FUJIFILM Corporation has successfully developed intestinal epithelial cells derived from human iPS cells for optimal use in assessing drug absorption in joint research conducted with Nagoya City University (Graduate School of Pharmaceutical Sciences, Professor Tamihide Matsunaga). The cells have been confirmed to have high capabilities in activating enzymes involved with the metabolism of drugs as well as drug intake/emission, and have properties that are close to the intestinal epithelial cells of the small intestine that play an important role in drug absorption. These research results are ground-breaking in the field of drug discovery support using human iPS cells, and are expected to contribute significantly to enhancing the efficiency of the development of oral drugs.
Currently, in new drug development, animal experiments are conducted to confirm the efficacy and safety of drug- candidates, followed by clinical studies on humans subjects. However, as the properties of animal and human cells are different, in many cases, even if efficacy and safety are confirmed in animal tests, they are not confirmed in humans, and development is discontinued. For this reason, there is an increased need to confirm efficacy and safety using cells with properties equivalent to those of primary cells prior to conducting clinical studies.
In the case of oral drugs, widely used among pharmaceutical products, the intestinal epithelial cells of the small intestine are mainly responsible for intake of the active pharmaceutical ingredient, a portion of which is metabolized by enzymes within the intestinal epithelial cells, and a portion of which is emitted outside the cell. Since the drugs and the metabolites that remain without being emitted are absorbed within the blood and circulate throughout the entire body, the assessment of the absorption and metabolism of drugs by the intestinal epithelial cells is one of the important endpoints for predicting efficacy and safety in accordance with the dosage. It is extremely difficult, however, to stably acquire primary enterocytes for use in drug discovery research. Currently Caco-2 cells derived from human colon cancer cells are generally used, but with these cells there was the issue that activation of drug metabolizing enzymes was low.
In this joint research with Nagoya City University, Fujifilm combined the differentiation inducing technology, from iPS cells to intestinal epithelial cells, developed by Professor Tamihide Matsunaga of the Graduate School of Pharmaceutical Sciences, Nagoya City University with the world-class iPS cell related technology of the Fujifilm Group to successfully develop high quality intestinal epithelial cells derived from human iPS cells. As these cells are derived from human iPS cells, it is possible to mass produce them with stable quality, and also have optimal properties for the assessment of drug absorption.

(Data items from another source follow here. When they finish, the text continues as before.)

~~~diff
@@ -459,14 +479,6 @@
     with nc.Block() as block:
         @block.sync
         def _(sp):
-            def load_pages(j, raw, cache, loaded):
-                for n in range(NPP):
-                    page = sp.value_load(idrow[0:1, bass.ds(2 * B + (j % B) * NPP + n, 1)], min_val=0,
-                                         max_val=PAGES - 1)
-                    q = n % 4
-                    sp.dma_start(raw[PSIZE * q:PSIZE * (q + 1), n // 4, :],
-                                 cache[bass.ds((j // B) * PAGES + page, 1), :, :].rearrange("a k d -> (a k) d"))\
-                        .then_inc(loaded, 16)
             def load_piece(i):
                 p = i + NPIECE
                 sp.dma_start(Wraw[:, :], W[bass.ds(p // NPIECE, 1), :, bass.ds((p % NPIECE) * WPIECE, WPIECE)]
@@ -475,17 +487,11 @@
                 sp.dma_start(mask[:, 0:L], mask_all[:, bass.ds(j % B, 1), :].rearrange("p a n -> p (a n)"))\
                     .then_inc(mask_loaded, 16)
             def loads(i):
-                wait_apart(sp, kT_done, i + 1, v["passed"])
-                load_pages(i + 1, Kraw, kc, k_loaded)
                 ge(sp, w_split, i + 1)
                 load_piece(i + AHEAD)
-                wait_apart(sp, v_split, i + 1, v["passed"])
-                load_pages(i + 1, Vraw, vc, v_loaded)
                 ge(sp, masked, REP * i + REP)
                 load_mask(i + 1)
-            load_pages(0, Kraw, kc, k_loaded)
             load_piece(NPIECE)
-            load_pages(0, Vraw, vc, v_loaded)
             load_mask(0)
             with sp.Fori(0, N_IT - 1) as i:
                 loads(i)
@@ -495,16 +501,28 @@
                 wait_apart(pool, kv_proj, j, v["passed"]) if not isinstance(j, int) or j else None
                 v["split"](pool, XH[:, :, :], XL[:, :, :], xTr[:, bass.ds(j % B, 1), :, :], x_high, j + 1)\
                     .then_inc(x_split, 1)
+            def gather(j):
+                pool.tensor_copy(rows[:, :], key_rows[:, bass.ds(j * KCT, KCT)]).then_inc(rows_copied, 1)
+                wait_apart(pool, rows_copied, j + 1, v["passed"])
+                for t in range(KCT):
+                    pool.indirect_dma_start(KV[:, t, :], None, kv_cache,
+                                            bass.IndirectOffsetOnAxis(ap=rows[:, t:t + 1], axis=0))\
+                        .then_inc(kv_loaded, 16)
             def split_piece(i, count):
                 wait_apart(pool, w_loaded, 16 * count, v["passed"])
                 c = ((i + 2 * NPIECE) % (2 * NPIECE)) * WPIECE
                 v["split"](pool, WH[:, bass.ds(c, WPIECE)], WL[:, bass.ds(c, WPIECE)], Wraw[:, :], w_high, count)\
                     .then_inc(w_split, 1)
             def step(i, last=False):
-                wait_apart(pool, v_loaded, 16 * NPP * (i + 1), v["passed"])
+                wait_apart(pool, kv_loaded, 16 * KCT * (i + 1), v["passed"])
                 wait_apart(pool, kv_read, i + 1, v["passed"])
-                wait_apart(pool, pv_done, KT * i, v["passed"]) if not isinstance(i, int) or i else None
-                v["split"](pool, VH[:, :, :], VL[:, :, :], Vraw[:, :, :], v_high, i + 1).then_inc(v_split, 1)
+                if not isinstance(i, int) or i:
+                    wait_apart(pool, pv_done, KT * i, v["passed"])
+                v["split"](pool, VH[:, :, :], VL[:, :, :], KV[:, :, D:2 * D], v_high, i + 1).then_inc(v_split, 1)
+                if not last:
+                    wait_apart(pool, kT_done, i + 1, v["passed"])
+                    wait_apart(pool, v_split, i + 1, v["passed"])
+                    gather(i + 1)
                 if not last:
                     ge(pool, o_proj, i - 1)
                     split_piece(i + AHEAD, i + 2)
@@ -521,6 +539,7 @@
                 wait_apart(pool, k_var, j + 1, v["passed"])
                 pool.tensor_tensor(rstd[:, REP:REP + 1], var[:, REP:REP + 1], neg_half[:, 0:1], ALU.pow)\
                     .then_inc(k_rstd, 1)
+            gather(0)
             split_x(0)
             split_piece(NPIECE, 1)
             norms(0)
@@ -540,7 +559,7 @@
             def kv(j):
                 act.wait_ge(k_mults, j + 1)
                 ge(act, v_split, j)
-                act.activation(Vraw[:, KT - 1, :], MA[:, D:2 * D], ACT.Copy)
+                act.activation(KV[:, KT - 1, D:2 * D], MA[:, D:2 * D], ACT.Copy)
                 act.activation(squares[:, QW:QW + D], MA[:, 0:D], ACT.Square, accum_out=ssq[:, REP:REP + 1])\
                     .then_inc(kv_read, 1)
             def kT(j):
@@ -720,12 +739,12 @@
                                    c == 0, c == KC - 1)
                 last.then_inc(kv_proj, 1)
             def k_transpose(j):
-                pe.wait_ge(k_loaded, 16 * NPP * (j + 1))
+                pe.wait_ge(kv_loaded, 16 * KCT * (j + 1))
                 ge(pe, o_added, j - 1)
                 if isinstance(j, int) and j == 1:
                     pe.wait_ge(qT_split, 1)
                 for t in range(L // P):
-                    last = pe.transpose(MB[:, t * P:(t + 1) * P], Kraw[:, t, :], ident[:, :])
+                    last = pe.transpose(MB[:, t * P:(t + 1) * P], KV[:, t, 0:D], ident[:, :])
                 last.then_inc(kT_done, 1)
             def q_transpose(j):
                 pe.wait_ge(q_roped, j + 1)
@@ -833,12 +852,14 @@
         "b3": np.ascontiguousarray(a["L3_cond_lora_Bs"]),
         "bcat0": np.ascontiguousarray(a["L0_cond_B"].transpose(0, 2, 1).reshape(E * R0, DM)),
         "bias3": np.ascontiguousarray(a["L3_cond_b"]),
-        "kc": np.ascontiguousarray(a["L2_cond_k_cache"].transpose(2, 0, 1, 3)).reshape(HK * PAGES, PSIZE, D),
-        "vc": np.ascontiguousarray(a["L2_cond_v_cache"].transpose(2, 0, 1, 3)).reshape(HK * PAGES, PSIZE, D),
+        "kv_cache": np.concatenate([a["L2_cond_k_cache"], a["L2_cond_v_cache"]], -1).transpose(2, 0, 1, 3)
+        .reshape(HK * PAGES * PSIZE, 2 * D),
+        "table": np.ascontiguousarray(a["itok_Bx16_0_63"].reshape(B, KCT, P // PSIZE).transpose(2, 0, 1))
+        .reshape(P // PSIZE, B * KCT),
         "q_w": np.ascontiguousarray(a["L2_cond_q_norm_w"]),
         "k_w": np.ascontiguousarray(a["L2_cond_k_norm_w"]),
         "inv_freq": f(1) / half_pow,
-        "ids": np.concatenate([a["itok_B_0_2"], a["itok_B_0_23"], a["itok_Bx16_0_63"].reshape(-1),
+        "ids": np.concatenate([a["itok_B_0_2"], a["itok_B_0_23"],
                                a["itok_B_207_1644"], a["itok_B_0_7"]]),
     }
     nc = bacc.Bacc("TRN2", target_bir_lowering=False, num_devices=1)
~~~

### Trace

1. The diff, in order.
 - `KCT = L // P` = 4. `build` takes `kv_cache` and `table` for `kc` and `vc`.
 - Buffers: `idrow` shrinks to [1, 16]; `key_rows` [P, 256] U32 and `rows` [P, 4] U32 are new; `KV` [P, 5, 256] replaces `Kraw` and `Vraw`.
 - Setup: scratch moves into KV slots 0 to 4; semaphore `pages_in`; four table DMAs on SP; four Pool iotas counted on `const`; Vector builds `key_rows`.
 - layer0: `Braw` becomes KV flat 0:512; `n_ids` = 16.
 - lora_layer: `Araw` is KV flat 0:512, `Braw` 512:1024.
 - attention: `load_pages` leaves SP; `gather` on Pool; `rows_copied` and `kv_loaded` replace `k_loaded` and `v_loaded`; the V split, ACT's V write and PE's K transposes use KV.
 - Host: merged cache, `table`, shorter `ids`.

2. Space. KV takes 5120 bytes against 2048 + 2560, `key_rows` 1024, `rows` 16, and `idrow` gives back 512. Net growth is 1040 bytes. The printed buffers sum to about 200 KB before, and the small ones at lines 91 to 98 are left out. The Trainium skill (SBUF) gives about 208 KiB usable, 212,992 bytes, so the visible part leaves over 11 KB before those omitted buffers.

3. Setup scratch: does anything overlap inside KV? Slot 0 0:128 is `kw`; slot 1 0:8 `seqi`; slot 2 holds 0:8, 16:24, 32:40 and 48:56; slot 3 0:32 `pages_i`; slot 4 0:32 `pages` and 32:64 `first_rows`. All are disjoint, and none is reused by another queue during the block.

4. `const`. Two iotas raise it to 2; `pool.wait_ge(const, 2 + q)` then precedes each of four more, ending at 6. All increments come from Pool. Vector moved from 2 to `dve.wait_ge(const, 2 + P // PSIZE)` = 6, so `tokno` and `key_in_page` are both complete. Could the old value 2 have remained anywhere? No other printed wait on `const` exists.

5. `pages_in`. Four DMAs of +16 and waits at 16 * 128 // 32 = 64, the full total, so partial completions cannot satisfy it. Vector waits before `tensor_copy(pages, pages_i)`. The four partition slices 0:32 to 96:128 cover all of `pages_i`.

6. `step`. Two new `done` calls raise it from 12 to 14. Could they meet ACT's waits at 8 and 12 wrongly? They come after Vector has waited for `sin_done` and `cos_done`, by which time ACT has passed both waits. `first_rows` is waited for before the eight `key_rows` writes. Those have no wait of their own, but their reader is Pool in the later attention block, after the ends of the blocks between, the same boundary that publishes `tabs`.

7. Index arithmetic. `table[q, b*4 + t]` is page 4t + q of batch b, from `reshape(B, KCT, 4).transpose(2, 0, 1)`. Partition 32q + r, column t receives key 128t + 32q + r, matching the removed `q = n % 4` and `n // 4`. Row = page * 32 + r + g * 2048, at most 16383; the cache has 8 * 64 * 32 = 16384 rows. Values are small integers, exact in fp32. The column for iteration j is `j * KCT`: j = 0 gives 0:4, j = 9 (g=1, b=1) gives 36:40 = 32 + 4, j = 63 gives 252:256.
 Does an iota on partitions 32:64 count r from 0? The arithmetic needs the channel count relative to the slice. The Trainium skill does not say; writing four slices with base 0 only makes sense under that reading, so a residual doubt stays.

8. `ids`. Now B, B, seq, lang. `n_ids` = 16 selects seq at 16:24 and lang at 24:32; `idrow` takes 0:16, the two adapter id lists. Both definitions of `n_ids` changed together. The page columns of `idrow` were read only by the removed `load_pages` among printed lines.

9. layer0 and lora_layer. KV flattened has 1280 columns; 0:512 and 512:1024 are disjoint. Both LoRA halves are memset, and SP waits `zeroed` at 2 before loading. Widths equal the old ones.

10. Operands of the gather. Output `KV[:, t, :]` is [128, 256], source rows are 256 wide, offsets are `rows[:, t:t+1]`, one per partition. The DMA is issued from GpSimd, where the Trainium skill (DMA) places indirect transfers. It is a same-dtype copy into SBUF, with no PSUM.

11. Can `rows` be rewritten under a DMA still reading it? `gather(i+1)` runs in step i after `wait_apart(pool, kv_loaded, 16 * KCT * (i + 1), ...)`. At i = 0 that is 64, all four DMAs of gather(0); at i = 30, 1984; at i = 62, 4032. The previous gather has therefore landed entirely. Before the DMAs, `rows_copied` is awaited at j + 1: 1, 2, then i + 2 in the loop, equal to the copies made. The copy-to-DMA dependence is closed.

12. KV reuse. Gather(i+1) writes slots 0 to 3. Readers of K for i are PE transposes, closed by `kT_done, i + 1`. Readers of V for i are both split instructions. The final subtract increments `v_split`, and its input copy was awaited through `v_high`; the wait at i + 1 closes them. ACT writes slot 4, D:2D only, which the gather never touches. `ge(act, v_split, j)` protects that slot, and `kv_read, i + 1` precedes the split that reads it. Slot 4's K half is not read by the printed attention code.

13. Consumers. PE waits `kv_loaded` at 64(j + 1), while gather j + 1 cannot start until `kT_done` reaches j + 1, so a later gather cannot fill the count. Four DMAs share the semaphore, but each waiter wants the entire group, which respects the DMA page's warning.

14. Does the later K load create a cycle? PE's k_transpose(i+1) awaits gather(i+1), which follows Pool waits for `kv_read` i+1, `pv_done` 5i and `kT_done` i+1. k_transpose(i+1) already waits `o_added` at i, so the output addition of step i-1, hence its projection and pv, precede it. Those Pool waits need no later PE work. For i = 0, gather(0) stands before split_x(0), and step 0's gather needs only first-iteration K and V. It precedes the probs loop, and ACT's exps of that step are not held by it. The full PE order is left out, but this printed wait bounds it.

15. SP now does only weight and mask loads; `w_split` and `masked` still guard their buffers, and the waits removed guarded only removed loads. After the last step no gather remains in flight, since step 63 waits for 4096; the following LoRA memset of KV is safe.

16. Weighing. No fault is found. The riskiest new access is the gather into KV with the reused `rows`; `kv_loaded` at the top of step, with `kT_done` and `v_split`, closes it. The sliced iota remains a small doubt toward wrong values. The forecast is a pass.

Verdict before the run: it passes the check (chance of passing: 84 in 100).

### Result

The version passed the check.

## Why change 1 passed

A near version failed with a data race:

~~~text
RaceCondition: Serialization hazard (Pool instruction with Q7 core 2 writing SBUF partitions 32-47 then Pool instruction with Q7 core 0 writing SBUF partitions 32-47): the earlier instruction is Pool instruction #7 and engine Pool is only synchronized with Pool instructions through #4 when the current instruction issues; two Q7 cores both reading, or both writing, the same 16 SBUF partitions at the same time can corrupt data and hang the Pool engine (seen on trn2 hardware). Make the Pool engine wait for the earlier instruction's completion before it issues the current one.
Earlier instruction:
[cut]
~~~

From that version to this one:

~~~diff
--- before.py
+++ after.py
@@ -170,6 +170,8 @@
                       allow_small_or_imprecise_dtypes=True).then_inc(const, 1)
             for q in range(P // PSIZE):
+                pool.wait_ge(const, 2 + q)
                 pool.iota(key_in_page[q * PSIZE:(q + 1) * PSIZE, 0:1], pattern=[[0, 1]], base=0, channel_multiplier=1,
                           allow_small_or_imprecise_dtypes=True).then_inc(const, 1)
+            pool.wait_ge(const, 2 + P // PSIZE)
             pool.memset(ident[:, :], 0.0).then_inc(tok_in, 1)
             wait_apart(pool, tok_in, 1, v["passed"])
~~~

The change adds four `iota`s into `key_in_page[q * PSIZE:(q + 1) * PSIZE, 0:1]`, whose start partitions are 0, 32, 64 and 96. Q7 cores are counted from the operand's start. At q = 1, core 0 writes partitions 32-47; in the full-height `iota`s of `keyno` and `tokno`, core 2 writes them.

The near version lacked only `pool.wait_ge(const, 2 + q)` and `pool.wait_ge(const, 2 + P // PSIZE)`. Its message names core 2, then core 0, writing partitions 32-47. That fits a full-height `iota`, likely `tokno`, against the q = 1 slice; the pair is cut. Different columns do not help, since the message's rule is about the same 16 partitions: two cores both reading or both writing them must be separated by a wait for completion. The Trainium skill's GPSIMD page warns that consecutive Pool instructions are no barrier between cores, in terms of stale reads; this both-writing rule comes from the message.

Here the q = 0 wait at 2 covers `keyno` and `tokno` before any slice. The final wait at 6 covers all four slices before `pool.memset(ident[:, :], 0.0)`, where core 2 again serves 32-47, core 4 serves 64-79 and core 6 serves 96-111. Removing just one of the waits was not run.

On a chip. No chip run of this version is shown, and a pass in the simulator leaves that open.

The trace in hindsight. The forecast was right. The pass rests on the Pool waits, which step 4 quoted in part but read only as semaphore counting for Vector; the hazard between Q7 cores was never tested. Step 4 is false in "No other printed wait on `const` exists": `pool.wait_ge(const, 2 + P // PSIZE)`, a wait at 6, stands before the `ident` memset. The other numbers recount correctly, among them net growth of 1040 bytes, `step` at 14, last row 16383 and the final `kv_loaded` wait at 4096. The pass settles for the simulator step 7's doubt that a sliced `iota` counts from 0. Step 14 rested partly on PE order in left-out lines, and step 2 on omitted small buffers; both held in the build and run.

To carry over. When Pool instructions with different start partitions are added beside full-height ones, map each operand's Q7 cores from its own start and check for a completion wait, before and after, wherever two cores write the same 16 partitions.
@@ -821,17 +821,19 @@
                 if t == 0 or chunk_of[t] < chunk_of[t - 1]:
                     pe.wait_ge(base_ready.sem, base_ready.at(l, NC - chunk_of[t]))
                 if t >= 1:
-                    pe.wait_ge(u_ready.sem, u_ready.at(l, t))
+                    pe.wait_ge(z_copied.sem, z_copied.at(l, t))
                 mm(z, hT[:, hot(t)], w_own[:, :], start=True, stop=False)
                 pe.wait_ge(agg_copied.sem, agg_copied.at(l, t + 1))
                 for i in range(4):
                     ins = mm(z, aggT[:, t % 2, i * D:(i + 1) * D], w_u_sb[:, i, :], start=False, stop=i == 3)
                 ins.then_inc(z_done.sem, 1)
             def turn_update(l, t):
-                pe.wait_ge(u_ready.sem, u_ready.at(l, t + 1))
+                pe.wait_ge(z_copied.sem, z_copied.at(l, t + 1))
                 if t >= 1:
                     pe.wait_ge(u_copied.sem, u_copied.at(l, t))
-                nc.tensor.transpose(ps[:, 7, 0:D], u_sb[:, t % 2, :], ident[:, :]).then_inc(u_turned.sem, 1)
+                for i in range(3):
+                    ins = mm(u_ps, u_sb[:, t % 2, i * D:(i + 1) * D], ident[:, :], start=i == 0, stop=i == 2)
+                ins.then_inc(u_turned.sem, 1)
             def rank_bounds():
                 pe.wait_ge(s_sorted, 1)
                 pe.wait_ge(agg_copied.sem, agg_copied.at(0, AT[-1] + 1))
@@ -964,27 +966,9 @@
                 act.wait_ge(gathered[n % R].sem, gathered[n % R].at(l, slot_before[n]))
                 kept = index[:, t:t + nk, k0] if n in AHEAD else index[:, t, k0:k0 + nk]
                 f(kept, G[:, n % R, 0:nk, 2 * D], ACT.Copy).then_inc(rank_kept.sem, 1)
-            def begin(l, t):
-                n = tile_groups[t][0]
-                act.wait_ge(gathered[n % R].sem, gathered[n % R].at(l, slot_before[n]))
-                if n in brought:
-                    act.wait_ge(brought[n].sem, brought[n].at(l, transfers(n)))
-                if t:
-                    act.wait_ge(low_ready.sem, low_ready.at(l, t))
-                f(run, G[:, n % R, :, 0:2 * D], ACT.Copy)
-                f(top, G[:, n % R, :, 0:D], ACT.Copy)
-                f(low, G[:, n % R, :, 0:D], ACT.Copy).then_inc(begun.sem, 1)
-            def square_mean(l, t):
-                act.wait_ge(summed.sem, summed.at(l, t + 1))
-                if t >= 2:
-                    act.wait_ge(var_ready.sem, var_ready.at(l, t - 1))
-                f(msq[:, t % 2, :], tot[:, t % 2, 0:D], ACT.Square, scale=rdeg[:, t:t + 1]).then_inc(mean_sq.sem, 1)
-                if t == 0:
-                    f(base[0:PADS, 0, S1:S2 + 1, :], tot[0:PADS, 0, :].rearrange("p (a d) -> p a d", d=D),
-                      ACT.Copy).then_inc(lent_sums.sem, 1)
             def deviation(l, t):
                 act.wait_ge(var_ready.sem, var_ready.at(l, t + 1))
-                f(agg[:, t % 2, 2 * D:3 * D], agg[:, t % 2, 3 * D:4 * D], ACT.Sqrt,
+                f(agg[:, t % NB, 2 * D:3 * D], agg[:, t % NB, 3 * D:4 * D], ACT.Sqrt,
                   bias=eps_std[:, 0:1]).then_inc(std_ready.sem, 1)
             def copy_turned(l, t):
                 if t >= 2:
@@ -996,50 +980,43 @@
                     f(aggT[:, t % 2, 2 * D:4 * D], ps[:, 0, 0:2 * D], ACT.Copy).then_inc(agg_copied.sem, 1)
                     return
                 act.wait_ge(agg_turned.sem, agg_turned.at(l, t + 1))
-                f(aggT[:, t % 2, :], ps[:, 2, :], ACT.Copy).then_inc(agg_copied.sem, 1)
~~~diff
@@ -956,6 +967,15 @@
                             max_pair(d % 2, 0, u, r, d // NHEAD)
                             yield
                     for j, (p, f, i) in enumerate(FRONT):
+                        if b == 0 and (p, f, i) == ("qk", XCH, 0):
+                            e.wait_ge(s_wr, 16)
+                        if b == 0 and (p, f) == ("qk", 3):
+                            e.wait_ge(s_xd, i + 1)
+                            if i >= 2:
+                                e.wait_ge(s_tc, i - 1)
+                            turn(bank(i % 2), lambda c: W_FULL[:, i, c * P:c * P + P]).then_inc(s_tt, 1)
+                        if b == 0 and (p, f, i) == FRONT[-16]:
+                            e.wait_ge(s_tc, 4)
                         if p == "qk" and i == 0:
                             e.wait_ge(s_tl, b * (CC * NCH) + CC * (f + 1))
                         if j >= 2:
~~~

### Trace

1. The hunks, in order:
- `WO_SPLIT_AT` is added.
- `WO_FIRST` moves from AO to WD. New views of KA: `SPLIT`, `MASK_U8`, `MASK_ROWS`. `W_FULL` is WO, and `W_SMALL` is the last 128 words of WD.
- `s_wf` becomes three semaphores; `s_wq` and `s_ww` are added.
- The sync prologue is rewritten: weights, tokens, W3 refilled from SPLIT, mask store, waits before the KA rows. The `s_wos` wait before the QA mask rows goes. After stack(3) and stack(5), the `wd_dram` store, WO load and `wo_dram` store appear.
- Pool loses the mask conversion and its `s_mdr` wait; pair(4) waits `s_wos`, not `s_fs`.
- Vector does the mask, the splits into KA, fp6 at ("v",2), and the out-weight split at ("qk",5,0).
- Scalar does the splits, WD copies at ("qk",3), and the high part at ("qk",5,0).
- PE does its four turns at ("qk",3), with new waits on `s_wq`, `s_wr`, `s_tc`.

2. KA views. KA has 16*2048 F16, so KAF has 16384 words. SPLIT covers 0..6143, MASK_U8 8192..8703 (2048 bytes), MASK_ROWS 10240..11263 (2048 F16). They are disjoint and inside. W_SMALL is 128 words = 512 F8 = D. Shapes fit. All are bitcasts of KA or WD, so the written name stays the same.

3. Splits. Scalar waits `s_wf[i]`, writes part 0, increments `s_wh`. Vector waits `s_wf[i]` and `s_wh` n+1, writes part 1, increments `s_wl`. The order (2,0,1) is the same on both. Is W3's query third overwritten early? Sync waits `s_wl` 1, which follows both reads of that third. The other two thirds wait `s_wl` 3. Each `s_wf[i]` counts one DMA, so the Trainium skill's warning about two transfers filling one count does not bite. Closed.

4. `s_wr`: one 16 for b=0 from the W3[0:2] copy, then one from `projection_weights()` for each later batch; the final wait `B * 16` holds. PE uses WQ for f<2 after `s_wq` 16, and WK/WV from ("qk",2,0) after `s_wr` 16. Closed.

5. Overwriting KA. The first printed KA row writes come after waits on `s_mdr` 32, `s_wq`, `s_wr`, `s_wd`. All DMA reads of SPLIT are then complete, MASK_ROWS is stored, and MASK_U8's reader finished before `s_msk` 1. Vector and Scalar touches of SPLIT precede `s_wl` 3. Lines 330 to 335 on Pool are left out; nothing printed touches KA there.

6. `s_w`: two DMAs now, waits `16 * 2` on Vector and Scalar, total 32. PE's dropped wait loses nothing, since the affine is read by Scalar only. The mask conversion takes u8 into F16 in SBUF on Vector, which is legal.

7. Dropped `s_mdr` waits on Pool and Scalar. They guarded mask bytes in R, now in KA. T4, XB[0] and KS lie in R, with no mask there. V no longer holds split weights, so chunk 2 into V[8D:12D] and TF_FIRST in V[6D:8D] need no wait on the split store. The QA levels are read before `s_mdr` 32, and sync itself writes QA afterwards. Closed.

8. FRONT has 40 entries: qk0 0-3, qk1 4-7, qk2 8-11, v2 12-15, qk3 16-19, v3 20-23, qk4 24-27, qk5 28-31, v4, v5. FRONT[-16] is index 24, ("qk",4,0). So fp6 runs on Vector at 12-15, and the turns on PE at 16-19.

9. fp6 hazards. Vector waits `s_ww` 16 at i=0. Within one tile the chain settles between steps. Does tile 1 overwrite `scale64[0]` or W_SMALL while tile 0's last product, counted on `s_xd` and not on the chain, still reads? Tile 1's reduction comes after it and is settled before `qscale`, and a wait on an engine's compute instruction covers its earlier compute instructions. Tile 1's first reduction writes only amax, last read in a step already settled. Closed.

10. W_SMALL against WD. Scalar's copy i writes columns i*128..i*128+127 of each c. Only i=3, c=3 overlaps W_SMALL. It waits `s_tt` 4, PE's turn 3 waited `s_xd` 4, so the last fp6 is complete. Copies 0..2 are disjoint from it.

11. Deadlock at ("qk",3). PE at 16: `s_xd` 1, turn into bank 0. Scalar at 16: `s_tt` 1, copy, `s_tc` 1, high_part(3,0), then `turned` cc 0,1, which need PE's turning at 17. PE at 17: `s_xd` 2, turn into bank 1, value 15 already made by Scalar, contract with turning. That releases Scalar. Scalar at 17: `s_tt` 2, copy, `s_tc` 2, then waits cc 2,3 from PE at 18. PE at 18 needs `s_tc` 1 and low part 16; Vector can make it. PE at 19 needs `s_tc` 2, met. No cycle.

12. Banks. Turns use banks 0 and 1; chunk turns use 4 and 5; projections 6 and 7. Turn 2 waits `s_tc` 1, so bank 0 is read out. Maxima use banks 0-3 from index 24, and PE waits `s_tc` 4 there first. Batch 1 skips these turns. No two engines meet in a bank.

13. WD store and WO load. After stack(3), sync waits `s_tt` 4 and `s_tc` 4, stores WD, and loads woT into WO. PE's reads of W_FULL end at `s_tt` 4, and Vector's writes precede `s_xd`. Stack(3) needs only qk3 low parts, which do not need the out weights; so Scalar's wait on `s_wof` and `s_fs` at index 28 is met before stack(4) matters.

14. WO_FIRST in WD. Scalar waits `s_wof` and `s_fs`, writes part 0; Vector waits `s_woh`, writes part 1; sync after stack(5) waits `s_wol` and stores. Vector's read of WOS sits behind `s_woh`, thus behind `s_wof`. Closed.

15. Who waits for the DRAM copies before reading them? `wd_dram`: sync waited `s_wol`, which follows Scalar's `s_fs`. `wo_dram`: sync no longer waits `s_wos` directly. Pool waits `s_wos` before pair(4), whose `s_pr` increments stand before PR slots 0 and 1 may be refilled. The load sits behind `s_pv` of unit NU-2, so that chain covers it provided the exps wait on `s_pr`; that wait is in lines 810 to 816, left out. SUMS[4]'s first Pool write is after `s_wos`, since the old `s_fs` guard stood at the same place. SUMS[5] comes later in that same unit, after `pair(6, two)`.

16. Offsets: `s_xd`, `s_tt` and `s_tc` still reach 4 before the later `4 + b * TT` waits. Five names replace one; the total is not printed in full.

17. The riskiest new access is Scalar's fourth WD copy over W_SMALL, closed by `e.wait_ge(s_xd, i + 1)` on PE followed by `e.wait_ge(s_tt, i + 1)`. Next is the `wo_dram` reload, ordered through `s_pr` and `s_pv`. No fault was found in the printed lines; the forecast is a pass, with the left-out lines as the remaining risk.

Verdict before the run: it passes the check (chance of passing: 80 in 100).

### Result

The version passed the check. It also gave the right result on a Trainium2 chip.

Fujifilm and Nagoya City University investigated the activation of CYP3A4, a representative drug-metabolizing enzyme in intestinal epithelial cells, in these cells and the gene expression levels related to transporters that govern the intake of drugs into the cells and emission of drugs outside the cells, with the following results.
Enzyme activation and transporter gene expression levels of the cells in question
- Upon assessing CYP3A4 activation, it was found to be approximately 10 times that of Caco-2 cells and equivalent to that of primary enterocytes (Figure 1).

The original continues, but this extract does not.